What you have to do :: Reproduce the data in its entirety, exactly as written.

Materials provided ::
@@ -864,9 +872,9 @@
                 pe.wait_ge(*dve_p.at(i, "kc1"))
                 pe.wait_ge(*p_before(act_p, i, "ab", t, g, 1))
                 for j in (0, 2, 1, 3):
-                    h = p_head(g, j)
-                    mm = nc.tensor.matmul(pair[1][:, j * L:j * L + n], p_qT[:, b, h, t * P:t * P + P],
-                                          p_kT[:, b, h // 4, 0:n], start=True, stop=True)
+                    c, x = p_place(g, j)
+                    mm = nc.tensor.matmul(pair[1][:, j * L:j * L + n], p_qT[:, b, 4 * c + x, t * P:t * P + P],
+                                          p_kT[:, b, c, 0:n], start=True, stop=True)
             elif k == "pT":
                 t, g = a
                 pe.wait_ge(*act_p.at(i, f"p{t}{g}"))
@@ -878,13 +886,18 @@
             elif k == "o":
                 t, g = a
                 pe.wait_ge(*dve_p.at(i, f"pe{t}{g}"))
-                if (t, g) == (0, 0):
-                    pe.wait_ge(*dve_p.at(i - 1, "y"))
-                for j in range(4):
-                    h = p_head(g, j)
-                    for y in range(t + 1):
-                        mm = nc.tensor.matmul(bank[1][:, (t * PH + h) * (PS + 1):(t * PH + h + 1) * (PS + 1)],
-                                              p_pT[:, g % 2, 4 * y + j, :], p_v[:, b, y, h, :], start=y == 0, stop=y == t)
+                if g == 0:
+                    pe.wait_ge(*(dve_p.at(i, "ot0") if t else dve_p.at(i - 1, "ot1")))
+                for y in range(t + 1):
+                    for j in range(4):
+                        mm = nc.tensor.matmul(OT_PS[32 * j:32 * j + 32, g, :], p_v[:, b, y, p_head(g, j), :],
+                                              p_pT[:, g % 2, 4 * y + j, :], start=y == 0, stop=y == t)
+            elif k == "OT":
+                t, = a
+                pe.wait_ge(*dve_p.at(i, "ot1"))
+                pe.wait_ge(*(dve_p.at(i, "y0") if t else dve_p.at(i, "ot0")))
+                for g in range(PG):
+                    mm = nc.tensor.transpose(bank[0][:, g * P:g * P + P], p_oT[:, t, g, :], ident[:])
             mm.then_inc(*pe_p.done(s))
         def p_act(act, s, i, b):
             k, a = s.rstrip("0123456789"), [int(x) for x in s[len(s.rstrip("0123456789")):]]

Exercise answer ::
@@ -864,9 +872,9 @@
                 pe.wait_ge(*dve_p.at(i, "kc1"))
                 pe.wait_ge(*p_before(act_p, i, "ab", t, g, 1))
                 for j in (0, 2, 1, 3):
-                    h = p_head(g, j)
-                    mm = nc.tensor.matmul(pair[1][:, j * L:j * L + n], p_qT[:, b, h, t * P:t * P + P],
-                                          p_kT[:, b, h // 4, 0:n], start=True, stop=True)
+                    c, x = p_place(g, j)
+                    mm = nc.tensor.matmul(pair[1][:, j * L:j * L + n], p_qT[:, b, 4 * c + x, t * P:t * P + P],
+                                          p_kT[:, b, c, 0:n], start=True, stop=True)
             elif k == "pT":
                 t, g = a
                 pe.wait_ge(*act_p.at(i, f"p{t}{g}"))
@@ -878,13 +886,18 @@
             elif k == "o":
                 t, g = a
                 pe.wait_ge(*dve_p.at(i, f"pe{t}{g}"))
-                if (t, g) == (0, 0):
-                    pe.wait_ge(*dve_p.at(i - 1, "y"))
-                for j in range(4):
-                    h = p_head(g, j)
-                    for y in range(t + 1):
-                        mm = nc.tensor.matmul(bank[1][:, (t * PH + h) * (PS + 1):(t * PH + h + 1) * (PS + 1)],
-                                              p_pT[:, g % 2, 4 * y + j, :], p_v[:, b, y, h, :], start=y == 0, stop=y == t)
+                if g == 0:
+                    pe.wait_ge(*(dve_p.at(i, "ot0") if t else dve_p.at(i - 1, "ot1")))
+                for y in range(t + 1):
+                    for j in range(4):
+                        mm = nc.tensor.matmul(OT_PS[32 * j:32 * j + 32, g, :], p_v[:, b, y, p_head(g, j), :],
+                                              p_pT[:, g % 2, 4 * y + j, :], start=y == 0, stop=y == t)
+            elif k == "OT":
+                t, = a
+                pe.wait_ge(*dve_p.at(i, "ot1"))
+                pe.wait_ge(*(dve_p.at(i, "y0") if t else dve_p.at(i, "ot0")))
+                for g in range(PG):
+                    mm = nc.tensor.transpose(bank[0][:, g * P:g * P + P], p_oT[:, t, g, :], ident[:])
             mm.then_inc(*pe_p.done(s))
         def p_act(act, s, i, b):
             k, a = s.rstrip("0123456789"), [int(x) for x in s[len(s.rstrip("0123456789")):]]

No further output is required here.